狭い作りにはなっているが、それが幾つも積み重なれていて、複数人の女の子と一緒に住むには窮屈さを感じない。
アクセルくんが地下水道都市に向かってから二週間が経った。彼が置いていったイエローキャブは、まだ私の小屋の近くに置いてある。もしかすると、アクセルくんは忙しくて車を取りに来れないのだろう。

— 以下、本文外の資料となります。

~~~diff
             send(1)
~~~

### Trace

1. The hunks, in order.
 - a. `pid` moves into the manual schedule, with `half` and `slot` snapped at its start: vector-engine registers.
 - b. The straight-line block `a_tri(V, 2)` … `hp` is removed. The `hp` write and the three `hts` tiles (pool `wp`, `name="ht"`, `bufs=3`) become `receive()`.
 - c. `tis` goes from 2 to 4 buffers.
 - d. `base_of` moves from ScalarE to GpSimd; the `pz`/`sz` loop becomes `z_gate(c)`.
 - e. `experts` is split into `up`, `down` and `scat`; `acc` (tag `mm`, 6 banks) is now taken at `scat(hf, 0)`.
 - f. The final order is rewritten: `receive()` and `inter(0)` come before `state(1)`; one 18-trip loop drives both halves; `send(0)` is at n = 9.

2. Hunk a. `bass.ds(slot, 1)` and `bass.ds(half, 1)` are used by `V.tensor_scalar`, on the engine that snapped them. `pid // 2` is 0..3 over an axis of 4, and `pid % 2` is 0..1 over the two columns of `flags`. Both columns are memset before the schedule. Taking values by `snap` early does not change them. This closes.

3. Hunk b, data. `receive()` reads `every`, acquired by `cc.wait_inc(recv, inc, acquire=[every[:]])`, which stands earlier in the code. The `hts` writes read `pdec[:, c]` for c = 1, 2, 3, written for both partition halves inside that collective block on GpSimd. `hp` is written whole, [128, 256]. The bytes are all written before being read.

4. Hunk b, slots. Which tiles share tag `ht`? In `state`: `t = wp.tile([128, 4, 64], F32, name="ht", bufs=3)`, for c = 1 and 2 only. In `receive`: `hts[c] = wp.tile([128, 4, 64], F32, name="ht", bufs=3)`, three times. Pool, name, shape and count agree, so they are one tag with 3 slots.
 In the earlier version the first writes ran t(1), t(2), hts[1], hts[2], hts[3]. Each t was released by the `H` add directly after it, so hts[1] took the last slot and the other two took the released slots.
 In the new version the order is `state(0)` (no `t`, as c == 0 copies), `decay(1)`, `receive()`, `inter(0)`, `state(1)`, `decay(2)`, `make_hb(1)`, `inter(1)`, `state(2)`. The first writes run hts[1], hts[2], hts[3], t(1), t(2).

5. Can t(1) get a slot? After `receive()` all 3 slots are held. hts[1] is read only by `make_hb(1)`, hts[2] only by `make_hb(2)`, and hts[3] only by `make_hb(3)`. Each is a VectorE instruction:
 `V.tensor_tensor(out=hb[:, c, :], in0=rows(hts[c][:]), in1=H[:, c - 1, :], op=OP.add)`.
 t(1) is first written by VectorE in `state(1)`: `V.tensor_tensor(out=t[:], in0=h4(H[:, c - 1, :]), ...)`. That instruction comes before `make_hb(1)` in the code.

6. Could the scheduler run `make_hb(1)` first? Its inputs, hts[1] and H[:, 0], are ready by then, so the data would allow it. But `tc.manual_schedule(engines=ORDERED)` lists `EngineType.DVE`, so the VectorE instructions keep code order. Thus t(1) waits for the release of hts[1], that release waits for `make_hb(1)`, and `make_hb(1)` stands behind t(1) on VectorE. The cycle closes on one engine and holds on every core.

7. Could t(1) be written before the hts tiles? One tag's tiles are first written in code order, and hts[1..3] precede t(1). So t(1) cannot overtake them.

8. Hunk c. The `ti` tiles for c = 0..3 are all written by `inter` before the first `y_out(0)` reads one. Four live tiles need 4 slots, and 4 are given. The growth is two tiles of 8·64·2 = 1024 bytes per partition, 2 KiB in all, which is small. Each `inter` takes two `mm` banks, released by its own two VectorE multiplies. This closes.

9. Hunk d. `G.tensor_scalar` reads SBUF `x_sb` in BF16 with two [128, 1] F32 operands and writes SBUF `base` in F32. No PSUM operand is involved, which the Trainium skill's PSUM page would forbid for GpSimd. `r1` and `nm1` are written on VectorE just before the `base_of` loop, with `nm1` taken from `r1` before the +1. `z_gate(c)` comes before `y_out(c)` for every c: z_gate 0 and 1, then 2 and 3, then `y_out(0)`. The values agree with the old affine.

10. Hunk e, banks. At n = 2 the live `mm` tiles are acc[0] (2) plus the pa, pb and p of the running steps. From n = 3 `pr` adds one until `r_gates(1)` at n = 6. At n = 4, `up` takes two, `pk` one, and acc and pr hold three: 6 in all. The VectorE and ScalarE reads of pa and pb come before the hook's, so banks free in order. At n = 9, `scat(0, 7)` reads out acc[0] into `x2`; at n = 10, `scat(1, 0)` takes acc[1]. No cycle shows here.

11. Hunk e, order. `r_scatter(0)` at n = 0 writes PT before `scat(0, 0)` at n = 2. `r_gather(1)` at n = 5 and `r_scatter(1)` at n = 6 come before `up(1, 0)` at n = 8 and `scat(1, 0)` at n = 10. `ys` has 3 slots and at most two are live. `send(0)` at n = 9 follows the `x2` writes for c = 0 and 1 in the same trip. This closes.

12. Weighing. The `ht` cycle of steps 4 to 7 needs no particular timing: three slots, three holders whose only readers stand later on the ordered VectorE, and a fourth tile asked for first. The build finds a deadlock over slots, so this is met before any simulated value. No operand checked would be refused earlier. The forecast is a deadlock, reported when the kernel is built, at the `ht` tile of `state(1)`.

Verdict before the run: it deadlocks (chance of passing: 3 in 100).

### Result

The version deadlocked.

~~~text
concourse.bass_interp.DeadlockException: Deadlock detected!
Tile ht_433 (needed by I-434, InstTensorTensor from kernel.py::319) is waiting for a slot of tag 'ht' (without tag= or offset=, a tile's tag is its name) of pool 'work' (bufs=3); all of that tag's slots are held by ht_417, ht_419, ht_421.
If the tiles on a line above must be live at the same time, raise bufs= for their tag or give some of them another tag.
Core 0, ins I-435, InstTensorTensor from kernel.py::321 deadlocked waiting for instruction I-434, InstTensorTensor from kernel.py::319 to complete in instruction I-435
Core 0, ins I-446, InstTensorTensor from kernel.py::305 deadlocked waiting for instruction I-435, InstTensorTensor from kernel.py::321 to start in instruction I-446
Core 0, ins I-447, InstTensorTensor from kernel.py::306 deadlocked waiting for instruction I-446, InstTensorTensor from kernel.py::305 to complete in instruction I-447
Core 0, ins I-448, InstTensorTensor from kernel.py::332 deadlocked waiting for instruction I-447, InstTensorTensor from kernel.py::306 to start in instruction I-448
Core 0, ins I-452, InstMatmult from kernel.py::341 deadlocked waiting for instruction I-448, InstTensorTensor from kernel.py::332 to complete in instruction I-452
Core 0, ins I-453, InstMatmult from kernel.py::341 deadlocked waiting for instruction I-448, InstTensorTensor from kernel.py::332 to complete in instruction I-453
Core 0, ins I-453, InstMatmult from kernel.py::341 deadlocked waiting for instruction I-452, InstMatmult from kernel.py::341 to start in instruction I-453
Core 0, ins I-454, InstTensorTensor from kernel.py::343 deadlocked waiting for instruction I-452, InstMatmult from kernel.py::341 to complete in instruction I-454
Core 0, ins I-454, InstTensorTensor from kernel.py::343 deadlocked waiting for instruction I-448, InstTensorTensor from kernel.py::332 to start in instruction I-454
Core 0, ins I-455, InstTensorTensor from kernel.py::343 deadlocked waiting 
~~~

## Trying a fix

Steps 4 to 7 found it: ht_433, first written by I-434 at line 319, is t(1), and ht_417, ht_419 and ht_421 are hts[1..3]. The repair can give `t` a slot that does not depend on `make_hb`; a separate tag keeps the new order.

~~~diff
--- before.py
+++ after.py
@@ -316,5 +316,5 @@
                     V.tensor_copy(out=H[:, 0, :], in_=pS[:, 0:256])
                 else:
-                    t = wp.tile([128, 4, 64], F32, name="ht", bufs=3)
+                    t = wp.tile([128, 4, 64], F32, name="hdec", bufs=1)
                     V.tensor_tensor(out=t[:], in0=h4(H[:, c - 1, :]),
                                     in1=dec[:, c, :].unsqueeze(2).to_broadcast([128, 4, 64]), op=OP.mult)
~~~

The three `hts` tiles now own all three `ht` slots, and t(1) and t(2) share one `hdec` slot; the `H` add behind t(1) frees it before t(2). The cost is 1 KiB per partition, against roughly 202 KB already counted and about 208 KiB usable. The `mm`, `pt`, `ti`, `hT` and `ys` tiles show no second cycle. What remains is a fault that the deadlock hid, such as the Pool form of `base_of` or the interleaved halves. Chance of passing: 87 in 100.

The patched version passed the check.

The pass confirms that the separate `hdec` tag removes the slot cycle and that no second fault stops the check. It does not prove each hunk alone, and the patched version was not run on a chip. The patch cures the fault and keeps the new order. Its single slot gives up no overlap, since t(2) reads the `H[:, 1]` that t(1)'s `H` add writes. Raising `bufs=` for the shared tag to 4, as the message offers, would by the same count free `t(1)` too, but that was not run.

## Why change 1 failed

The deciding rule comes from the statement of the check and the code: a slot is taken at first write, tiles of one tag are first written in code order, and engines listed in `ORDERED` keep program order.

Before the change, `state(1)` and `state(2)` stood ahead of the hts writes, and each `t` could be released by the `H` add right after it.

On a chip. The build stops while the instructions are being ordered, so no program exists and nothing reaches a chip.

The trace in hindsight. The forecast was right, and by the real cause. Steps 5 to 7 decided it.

等と考えていると、小屋の外から蒸気自動車のエンジン音が聞こえた。
とっさに私は小屋から飛び出して、イエローキャブの方に視線を送った。アクセルくんが地下水道都市から帰ってきたと思ったが、違ったようだ。イエローキャブの運転席には、彼が師匠と呼んでいる『ジャックオーさん』の姿がある。
「あ、あの……ジャックオーさん」
「やあ、リベット。起こして悪かったね」
「起きてましたから大丈夫です。あの……アクセルくんは?」
「ちょっとだけ問題が起きてね。アクセルはトゥエルブ先生の診療所に居るんだ。キミも来てみるかい?」
私は頷き、ジャックオーさんが運転するイエローキャブの助手席に飛び乗る。すると彼女は、荒々しい運転で車を走らせた。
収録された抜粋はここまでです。